Ни его самого, ни батюшку крымские братья казаки не оставили без крова и труда. И вот наступил тот день, когда он договорился с главным режиссером севастопольского театра имени Бориса Лавренева встретиться, чтобы обсудить свое трудоустройство. Договорился — и понял: надо ехать на Донбасс, защищать Родину от украинских нацистов. И поехал, и дошел почти до Мариуполя в составе Армии Новороссии. До сих пор недоумевает, почему в последний момент, когда до портового города, фактически покинутого украинскими войсками, оставались какие-то 13 километров, командование приняло решение остановить наступление. Но, как говорится, приказ есть приказ. Вообще, он не любит обсуждать личную географию войны, всякий раз ссылаясь на «военную тайну».
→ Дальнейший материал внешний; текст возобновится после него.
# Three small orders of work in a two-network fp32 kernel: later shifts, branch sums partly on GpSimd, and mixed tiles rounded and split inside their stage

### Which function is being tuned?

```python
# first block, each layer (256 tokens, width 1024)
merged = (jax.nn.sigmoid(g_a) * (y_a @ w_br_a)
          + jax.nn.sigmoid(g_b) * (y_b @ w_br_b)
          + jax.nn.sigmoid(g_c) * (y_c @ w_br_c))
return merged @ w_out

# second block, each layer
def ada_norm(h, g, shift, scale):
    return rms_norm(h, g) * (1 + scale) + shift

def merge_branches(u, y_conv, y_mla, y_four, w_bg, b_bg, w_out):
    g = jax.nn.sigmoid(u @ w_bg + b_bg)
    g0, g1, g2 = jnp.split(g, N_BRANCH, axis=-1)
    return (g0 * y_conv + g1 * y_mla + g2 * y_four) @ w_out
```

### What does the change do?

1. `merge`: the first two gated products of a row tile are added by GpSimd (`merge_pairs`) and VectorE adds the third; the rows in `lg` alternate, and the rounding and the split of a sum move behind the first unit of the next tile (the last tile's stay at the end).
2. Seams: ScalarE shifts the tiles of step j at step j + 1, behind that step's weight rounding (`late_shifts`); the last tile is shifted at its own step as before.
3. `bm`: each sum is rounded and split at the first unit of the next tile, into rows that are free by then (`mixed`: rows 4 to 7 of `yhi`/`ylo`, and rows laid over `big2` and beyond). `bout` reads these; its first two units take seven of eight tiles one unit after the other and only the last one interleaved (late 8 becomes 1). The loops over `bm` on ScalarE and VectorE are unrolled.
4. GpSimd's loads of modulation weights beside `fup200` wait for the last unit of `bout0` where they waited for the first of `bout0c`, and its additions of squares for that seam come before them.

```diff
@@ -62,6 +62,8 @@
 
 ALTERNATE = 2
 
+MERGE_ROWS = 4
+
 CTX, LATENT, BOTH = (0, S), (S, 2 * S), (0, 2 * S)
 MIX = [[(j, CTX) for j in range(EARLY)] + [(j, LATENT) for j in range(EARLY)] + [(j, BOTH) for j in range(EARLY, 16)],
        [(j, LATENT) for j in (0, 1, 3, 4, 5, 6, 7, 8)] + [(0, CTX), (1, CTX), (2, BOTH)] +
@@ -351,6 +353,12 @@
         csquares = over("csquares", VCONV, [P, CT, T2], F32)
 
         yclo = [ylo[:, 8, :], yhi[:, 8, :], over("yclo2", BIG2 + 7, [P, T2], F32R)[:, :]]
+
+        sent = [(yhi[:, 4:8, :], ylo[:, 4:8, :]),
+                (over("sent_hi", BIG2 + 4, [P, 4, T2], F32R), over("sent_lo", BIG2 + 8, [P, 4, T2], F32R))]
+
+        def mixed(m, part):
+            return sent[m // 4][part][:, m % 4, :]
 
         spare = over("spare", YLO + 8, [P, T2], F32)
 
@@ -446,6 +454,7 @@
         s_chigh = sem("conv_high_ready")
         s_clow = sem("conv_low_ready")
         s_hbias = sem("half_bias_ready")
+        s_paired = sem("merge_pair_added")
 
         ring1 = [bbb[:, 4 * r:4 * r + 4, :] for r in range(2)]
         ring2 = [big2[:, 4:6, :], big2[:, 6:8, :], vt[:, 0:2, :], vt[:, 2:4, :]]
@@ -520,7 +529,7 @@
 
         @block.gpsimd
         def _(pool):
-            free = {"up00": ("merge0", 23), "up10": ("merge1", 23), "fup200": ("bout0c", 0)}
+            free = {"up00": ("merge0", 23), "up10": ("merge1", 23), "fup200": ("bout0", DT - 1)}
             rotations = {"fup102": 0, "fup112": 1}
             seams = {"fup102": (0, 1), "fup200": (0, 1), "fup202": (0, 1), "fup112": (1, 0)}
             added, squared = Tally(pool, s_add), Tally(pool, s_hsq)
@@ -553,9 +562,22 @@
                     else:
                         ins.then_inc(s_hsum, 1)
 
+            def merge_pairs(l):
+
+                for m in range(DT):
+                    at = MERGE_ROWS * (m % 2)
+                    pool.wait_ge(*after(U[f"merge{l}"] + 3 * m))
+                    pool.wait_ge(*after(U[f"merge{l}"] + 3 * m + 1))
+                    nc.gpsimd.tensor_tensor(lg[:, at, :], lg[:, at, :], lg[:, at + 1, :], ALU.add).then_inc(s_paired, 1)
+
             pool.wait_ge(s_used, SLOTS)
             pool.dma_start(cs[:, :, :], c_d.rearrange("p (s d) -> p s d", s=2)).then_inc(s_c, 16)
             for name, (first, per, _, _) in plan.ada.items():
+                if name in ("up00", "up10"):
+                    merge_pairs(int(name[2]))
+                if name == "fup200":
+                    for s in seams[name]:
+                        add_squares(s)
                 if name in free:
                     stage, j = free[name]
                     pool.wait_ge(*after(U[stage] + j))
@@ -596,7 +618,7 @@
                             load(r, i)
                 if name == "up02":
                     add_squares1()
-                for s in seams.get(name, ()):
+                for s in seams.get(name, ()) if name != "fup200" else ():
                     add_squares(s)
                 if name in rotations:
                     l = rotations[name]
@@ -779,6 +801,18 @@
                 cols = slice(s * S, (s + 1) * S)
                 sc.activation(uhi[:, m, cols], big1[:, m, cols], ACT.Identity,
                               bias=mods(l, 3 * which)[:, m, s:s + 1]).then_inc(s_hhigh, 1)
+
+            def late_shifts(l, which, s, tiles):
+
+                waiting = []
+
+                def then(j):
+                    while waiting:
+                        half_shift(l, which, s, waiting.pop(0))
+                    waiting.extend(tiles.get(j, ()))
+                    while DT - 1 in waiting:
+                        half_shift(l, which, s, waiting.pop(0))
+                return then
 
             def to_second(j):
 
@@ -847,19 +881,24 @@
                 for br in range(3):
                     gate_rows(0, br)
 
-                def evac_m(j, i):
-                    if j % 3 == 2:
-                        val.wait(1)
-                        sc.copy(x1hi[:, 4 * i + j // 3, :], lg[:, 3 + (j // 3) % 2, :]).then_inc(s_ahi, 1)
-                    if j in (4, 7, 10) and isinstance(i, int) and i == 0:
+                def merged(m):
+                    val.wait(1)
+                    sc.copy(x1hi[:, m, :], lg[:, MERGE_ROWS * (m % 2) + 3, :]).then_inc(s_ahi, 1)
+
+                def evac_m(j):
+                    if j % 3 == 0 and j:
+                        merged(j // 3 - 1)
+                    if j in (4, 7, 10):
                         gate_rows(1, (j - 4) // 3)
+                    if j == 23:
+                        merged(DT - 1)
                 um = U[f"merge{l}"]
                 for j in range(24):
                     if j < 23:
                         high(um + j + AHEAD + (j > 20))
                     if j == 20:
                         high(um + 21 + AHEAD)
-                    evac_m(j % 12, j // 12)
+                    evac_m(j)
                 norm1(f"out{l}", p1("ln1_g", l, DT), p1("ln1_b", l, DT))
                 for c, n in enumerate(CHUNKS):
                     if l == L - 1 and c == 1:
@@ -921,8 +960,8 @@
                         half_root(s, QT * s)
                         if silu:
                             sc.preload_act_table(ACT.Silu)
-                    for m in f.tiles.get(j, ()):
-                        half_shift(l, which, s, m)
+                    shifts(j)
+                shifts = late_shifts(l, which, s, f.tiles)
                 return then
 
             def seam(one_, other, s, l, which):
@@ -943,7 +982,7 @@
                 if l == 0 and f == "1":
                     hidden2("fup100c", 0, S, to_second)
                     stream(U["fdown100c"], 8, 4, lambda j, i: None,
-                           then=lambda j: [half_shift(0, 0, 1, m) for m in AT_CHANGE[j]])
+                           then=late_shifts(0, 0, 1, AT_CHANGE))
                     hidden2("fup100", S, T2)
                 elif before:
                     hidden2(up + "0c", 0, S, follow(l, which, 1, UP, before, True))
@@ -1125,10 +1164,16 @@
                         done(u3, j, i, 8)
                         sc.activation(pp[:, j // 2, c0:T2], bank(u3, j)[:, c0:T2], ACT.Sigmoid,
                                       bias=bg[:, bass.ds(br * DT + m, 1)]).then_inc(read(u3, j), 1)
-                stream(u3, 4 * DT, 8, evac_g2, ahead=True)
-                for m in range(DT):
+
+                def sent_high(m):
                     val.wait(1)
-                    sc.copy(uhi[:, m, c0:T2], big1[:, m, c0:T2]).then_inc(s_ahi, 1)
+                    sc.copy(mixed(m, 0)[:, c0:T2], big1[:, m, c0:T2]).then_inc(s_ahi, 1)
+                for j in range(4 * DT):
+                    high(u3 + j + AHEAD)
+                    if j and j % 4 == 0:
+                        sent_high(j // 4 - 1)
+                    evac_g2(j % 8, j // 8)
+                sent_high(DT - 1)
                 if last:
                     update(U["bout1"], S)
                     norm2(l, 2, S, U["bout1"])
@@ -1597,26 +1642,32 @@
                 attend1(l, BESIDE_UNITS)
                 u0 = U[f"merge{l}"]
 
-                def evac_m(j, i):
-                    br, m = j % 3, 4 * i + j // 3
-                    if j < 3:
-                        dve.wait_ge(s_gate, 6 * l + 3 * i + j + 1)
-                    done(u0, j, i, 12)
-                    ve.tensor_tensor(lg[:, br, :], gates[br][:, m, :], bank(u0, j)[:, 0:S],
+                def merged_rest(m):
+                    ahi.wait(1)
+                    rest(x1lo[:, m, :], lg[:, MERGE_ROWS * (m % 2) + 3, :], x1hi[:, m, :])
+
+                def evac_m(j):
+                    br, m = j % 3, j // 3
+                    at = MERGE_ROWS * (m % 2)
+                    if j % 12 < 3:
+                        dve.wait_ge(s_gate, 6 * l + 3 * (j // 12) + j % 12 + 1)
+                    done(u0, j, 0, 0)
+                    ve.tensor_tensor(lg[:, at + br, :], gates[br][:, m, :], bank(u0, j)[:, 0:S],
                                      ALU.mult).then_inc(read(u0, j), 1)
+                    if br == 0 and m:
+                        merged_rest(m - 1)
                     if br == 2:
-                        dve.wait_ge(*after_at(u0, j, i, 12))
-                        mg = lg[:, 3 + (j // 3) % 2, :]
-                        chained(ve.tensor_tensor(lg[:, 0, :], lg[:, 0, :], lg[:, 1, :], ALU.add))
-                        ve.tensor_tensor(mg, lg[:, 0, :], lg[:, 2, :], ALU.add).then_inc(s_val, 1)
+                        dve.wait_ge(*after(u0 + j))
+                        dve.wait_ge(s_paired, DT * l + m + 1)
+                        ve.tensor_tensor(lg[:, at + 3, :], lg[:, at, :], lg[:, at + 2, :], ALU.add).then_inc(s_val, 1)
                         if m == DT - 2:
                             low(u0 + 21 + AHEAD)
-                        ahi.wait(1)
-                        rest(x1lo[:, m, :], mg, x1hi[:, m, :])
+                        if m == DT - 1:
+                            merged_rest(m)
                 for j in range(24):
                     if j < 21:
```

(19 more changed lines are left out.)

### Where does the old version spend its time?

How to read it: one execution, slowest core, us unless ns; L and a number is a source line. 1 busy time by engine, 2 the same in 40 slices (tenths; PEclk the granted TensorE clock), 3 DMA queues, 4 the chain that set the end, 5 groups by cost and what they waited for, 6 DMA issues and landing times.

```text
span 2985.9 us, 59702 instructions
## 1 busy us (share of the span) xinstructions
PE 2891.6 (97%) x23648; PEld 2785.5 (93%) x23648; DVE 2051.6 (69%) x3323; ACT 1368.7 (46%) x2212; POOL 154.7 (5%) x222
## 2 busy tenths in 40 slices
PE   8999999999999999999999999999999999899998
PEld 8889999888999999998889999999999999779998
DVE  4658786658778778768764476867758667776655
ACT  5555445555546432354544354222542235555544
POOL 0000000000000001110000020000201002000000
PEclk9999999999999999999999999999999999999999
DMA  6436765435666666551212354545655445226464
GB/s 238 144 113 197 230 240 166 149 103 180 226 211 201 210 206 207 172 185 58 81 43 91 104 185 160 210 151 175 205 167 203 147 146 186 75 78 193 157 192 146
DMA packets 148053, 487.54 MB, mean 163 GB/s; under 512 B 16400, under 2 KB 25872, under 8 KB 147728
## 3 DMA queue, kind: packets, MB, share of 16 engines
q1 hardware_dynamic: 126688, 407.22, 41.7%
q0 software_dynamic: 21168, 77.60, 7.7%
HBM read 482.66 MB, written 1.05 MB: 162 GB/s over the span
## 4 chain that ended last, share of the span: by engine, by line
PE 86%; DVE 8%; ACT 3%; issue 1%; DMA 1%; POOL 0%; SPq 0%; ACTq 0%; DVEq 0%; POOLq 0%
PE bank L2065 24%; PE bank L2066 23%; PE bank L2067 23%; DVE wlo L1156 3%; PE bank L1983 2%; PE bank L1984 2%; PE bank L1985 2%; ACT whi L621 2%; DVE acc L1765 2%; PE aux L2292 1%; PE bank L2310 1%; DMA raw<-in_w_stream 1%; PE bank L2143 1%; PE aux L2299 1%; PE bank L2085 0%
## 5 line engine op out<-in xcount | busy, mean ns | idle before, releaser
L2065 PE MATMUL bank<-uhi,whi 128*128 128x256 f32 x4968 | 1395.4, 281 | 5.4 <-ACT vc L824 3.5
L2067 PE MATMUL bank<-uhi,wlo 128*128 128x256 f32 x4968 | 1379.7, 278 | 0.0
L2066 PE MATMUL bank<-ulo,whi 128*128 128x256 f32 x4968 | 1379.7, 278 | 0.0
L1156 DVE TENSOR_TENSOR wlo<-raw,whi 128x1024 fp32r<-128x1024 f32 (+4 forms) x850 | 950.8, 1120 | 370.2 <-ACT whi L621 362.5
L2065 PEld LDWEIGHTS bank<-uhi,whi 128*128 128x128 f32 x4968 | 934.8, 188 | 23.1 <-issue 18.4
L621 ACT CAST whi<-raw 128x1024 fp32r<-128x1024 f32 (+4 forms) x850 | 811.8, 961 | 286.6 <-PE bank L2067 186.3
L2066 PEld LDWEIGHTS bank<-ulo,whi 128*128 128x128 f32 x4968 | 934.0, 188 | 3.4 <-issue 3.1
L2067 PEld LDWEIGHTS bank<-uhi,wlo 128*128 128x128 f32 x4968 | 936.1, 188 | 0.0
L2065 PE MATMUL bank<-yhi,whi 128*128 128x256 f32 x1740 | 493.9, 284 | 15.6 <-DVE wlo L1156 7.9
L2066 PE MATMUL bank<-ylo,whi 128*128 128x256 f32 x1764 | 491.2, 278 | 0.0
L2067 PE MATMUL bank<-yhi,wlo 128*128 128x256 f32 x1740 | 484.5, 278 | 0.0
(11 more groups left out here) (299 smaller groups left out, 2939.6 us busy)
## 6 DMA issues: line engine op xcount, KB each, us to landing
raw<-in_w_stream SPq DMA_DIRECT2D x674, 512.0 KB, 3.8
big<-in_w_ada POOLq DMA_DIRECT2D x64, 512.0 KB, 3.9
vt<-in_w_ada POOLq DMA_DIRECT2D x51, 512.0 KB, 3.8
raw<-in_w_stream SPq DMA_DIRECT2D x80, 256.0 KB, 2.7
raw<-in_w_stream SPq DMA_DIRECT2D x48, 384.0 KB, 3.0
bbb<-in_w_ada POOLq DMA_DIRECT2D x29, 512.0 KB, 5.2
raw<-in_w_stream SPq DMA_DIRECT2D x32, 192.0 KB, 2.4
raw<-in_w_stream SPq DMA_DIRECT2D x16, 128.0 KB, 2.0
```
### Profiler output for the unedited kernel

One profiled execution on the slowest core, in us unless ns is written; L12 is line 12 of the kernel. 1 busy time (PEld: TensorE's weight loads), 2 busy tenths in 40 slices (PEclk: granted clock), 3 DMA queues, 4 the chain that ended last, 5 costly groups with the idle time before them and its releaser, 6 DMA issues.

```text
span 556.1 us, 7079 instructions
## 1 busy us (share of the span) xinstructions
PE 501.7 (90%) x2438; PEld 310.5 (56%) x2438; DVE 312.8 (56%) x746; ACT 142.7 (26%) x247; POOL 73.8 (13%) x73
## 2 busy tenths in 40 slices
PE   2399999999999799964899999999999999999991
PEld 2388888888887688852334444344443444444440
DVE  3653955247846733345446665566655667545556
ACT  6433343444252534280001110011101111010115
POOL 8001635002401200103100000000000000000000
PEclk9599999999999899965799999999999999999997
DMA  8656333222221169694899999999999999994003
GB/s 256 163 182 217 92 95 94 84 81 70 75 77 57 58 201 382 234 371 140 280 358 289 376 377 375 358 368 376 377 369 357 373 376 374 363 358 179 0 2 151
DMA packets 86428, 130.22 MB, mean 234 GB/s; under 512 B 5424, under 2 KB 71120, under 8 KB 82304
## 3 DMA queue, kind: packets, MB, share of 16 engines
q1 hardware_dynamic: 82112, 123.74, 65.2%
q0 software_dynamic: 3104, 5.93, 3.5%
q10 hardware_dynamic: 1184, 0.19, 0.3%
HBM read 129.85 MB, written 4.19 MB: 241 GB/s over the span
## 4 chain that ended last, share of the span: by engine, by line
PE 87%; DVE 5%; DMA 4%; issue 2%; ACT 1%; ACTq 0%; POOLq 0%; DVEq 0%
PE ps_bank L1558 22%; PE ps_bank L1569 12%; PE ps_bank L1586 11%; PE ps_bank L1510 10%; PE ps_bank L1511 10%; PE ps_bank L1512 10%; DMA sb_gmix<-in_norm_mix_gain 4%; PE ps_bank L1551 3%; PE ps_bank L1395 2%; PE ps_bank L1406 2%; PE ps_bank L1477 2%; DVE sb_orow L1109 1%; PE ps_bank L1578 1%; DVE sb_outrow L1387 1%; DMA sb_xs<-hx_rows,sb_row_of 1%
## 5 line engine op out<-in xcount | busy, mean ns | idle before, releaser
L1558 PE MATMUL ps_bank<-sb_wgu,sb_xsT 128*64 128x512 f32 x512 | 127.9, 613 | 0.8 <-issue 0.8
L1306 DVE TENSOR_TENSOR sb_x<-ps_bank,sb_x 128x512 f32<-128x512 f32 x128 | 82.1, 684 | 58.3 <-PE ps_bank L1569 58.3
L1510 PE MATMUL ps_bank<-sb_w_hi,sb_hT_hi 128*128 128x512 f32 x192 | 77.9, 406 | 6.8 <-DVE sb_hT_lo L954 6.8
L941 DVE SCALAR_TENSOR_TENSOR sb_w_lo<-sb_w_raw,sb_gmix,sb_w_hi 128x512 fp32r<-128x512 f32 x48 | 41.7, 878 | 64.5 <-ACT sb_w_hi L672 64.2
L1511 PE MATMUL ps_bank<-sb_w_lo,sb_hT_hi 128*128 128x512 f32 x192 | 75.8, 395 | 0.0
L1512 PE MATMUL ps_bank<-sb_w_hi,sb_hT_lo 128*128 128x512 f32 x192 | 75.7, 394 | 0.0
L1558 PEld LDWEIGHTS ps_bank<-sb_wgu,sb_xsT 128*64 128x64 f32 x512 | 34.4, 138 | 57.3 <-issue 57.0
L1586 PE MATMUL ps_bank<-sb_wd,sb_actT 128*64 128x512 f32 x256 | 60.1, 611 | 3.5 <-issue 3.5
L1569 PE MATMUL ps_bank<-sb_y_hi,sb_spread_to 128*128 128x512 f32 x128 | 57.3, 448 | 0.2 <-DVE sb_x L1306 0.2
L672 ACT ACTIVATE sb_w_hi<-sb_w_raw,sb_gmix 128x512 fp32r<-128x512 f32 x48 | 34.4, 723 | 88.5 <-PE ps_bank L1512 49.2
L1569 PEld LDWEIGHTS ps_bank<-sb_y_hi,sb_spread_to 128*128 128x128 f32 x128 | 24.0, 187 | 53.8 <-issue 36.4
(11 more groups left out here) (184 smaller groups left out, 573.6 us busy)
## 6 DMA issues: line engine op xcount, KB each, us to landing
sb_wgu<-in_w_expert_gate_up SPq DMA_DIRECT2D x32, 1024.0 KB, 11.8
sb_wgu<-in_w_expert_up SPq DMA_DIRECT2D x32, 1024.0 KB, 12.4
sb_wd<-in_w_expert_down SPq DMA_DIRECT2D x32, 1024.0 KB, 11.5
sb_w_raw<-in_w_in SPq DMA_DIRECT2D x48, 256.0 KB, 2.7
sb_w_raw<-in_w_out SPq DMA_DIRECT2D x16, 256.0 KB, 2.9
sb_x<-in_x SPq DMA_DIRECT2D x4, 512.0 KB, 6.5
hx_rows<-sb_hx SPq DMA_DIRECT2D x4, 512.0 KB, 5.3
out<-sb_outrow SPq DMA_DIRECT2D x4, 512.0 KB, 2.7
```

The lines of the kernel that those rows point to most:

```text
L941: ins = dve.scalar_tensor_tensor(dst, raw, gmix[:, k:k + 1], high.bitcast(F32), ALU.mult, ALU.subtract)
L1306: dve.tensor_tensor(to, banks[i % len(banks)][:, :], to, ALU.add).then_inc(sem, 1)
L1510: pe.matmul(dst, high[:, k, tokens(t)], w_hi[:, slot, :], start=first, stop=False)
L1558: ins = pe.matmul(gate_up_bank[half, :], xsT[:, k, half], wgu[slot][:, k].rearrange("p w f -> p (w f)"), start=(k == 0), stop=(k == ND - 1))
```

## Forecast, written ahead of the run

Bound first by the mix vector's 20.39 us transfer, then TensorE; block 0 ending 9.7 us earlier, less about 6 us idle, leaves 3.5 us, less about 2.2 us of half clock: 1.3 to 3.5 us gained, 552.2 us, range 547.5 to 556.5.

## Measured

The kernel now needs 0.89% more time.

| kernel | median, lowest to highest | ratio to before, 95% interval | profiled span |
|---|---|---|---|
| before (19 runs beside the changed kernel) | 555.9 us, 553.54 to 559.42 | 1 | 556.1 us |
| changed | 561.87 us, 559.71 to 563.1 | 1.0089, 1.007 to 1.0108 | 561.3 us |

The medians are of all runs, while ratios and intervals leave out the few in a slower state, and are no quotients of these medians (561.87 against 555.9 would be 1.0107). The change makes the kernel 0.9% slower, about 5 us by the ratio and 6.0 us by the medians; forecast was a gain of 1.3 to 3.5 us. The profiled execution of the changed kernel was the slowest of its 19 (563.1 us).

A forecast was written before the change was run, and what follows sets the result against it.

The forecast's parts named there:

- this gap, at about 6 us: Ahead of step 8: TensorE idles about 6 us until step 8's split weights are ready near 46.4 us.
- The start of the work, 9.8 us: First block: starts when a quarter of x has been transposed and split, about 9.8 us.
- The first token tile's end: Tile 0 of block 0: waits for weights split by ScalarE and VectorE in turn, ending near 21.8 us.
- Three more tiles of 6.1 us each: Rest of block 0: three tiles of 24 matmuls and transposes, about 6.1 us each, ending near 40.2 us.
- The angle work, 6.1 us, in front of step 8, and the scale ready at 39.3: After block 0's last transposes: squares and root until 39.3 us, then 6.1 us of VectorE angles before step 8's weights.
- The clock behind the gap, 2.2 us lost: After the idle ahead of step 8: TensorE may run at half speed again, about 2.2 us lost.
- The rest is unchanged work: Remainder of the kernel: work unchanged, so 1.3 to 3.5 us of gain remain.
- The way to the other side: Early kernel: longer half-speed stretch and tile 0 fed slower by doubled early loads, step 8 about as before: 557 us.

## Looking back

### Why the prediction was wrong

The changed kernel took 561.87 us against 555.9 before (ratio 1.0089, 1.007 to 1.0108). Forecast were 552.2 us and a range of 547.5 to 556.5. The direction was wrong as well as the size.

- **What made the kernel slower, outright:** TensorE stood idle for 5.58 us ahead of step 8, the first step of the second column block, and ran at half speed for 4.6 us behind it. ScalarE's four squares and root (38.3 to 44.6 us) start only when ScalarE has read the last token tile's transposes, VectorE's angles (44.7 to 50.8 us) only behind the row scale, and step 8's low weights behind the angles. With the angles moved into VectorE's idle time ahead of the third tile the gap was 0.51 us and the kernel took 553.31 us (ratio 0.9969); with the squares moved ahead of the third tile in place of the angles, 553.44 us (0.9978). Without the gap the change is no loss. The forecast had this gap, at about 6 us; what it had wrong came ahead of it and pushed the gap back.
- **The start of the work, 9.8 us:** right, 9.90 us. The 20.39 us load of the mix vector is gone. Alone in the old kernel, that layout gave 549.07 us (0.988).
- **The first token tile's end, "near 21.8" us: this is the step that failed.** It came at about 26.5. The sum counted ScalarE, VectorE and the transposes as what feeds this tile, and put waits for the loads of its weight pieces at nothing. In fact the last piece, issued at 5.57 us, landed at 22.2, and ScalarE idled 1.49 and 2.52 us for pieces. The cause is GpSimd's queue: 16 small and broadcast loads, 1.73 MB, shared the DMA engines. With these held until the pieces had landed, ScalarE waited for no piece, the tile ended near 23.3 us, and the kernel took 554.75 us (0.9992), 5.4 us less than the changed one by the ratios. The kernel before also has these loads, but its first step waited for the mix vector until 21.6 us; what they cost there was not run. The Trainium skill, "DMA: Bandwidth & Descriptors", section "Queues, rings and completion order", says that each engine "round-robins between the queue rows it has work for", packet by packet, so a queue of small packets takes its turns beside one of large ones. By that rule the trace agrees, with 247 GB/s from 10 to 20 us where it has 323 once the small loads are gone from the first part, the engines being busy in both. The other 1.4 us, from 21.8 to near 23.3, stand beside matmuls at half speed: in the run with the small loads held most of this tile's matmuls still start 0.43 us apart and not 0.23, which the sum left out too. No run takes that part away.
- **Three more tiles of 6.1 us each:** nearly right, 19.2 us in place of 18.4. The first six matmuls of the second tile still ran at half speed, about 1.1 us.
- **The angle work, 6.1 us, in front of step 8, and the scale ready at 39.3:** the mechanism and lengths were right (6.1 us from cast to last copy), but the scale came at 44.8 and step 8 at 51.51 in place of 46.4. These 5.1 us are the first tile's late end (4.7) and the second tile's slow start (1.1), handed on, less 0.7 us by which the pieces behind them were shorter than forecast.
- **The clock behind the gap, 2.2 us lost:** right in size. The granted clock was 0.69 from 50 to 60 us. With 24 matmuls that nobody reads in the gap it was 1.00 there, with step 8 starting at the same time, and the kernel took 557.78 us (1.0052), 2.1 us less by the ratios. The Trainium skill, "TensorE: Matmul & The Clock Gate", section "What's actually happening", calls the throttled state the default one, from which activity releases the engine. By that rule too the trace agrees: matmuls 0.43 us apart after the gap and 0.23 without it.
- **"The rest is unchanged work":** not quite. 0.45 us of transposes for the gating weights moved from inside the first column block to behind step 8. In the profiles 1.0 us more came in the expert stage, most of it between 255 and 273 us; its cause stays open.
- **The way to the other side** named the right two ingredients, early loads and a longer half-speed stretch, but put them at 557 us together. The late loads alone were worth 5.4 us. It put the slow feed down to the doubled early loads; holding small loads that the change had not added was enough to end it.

— А как же театр? Не жалко было отказываться от перспективы мирной жизни в искусстве на просторах города славы русских моряков? — спрашиваю я.

 

— Нет, — сходу отвечает Александр. — Мне жалко смотреть на вчера еще мою страну, мой родной город, оказавшиеся в руках нацистов. И поэтому я добровольцем отправился воевать.

 

И он сыграл-таки свою пусть скромную, но в любом случае весомую роль в освобождении Новороссии от киевской власти. Его новым театром стал театр военных действий. Глубокой осенью 2014-го его отправили в увольнение. На гражданке он встал в строй тех, кто «с «Лейкой» и блокнотом» противостоит врагу на информационном фронте. Казалось бы, сам бог велел человеку, пережившему тяготы фронтового быта, ежедневно заглядывавшему в лицо смерти, рассказывать людям о войне и мире.

 

Судьба занесла в Луганск, где вчерашний ополченец стал ведущим журналистом новообразованного государственного агентства «Луганский информационный центр». Природная целеустремленность преодолела неизбежные трудности освоения новой профессии. И Александр вскоре стал своим в журналистских кругах молодой Луганской народной республики. Мамай — с псевдонимом определился сразу. Имя легендарного беклярбека и темника Золотой орды, в котором применительно к Александру проглядывает судьбический момент. В свое время, весьма и весьма далекое от нас, Мамай так же бежал в Крым, в Кафу (ныне Феодосия), где, правда, принял гибель от рук недругов. Побег Александра — напротив, побег от смерти, побег навстречу жизни, который стал уходом от театрального во многом, декоративного казачества. Того самого, что в лихую годину умело отошло в сторону, прикрываясь сугубо культурологическими задачами. А наш Мамай пошел своим путем, истинно казацким, который из дома, как известно, ведет только на войну.

 

— Саша, а почему тебе год назад, когда победил «майдан», было не все равно? — спрашиваю я.

 

— Может быть, потому что родители так воспитали или уродился таким, — улыбается он. — Я не способен к приспособлению, к тому, чтобы жить в условиях чуждой мне идеологии. И не смог бы приспособиться никогда.

 

Помолчав немного, продолжает:

 

— А ведь мы предупреждали на своих митингах людей о том, что будет гражданская война, и полученные на ней раны будут кровоточить как минимум сто лет. Этого просить нельзя, это забыть нельзя.

 

Он не устает показывать мне видео с организованных им массовых мероприятий — будь то праздники, шествия, митинги. «Вот мы в Запорожье, и вот тоже мы в Запорожье» — оживляется его взгляд. Точно заклятье, произносит он название родного города — и радостью лучатся еще не высохшие глаза.